By analyzing existing cross correlation between HOYA Resort Hotel and ZongTai Real Estate, you can compare the effects of market volatilities on HOYA Resort and ZongTai Real and check how they will diversify away market risk if combined in the same portfolio for a given time horizon. You can also utilize pair trading strategies of matching a long position in HOYA Resort with a short position of ZongTai Real. Check out your portfolio center. Please also check ongoing floating volatility patterns of HOYA Resort and ZongTai Real.
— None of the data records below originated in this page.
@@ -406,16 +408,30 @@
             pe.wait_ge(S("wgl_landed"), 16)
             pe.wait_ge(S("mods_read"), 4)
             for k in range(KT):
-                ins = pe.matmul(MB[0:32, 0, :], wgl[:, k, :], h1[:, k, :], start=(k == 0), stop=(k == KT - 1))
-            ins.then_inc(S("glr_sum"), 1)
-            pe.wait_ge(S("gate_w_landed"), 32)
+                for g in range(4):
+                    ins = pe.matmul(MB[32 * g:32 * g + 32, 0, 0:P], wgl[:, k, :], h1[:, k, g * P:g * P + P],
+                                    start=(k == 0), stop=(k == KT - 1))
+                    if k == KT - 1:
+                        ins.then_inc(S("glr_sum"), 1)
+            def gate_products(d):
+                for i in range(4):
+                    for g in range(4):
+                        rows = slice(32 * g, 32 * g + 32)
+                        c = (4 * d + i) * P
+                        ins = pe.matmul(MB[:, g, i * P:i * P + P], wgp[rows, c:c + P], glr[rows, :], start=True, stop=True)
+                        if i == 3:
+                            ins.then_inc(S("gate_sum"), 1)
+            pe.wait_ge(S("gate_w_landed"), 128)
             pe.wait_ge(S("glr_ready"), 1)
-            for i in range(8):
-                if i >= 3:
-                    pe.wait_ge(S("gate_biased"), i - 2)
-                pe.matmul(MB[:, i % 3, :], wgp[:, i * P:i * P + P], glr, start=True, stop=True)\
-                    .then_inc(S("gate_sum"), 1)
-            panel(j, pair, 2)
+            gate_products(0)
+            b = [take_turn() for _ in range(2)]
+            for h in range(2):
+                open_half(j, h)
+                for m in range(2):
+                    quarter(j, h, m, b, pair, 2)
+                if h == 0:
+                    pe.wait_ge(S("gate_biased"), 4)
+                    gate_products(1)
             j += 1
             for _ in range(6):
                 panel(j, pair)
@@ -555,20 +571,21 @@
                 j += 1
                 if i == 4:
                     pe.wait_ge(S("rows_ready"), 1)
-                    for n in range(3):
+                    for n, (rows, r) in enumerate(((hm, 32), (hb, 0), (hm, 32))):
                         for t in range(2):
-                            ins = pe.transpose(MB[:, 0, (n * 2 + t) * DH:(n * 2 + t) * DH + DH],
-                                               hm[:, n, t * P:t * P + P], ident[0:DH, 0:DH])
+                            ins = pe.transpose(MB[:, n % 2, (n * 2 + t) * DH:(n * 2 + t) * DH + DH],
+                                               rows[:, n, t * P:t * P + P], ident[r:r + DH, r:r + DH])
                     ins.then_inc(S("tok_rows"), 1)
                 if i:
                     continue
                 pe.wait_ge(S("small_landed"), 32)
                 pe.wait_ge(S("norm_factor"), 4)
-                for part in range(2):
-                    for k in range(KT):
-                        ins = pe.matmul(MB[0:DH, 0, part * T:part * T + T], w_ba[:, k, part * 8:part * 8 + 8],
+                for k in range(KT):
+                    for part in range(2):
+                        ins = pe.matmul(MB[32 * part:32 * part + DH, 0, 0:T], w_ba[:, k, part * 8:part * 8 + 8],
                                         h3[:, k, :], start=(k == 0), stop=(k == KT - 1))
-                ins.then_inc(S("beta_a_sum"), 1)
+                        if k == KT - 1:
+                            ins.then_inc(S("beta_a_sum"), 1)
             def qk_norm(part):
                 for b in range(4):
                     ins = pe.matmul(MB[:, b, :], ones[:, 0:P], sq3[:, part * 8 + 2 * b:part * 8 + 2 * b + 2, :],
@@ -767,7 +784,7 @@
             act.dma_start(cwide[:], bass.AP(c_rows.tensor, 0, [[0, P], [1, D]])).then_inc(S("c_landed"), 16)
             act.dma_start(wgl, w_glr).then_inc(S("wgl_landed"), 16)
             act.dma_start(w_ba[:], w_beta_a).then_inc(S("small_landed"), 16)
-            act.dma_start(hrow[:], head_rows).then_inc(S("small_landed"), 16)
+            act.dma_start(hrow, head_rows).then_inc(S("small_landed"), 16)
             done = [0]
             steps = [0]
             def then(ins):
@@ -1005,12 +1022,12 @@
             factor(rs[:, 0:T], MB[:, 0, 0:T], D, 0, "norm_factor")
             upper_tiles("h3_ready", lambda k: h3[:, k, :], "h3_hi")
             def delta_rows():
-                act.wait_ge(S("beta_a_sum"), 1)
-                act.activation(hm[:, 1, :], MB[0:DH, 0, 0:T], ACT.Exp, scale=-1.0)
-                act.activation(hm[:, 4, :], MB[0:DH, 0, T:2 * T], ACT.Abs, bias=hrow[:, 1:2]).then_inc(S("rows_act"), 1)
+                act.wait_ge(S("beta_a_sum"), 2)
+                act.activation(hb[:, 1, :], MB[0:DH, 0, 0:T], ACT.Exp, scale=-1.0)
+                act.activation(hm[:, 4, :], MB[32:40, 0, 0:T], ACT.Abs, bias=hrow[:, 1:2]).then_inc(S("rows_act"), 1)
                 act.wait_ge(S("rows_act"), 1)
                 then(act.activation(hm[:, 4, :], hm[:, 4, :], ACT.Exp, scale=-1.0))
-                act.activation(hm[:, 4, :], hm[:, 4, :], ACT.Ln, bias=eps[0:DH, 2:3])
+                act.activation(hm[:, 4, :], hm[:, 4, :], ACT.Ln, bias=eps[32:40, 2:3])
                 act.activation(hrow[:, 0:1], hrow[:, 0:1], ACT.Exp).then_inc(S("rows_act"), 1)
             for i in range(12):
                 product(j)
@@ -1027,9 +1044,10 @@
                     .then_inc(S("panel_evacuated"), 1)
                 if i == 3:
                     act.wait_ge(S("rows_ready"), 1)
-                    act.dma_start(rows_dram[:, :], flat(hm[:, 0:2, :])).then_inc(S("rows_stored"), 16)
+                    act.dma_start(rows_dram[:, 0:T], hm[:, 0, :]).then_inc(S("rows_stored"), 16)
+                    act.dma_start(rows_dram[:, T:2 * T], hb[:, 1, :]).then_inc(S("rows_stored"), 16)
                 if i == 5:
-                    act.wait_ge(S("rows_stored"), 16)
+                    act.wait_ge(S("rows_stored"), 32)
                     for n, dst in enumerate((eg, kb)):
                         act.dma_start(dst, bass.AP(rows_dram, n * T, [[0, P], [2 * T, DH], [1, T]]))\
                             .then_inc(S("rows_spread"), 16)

Diversification Opportunities for HOYA Resort and ZongTai Real

-0.32
  Correlation Coefficient

Very good diversification

The 3 months correlation between HOYA and ZongTai is -0.32. Overlapping area represents the amount of risk that can be diversified away by holding HOYA Resort Hotel and ZongTai Real Estate in the same portfolio, assuming nothing else is changed. The correlation between historical prices or returns on ZongTai Real Estate and HOYA Resort is a relative statistical measure of the degree to which these equity instruments tend to move together. The correlation coefficient measures the extent to which returns on HOYA Resort Hotel are associated (or correlated) with ZongTai Real. Values of the correlation coefficient range from -1 to +1, where. The correlation of zero (0) is possible when the price movement of ZongTai Real Estate has no effect on the direction of HOYA Resort i.e., HOYA Resort and ZongTai Real go up and down completely randomly.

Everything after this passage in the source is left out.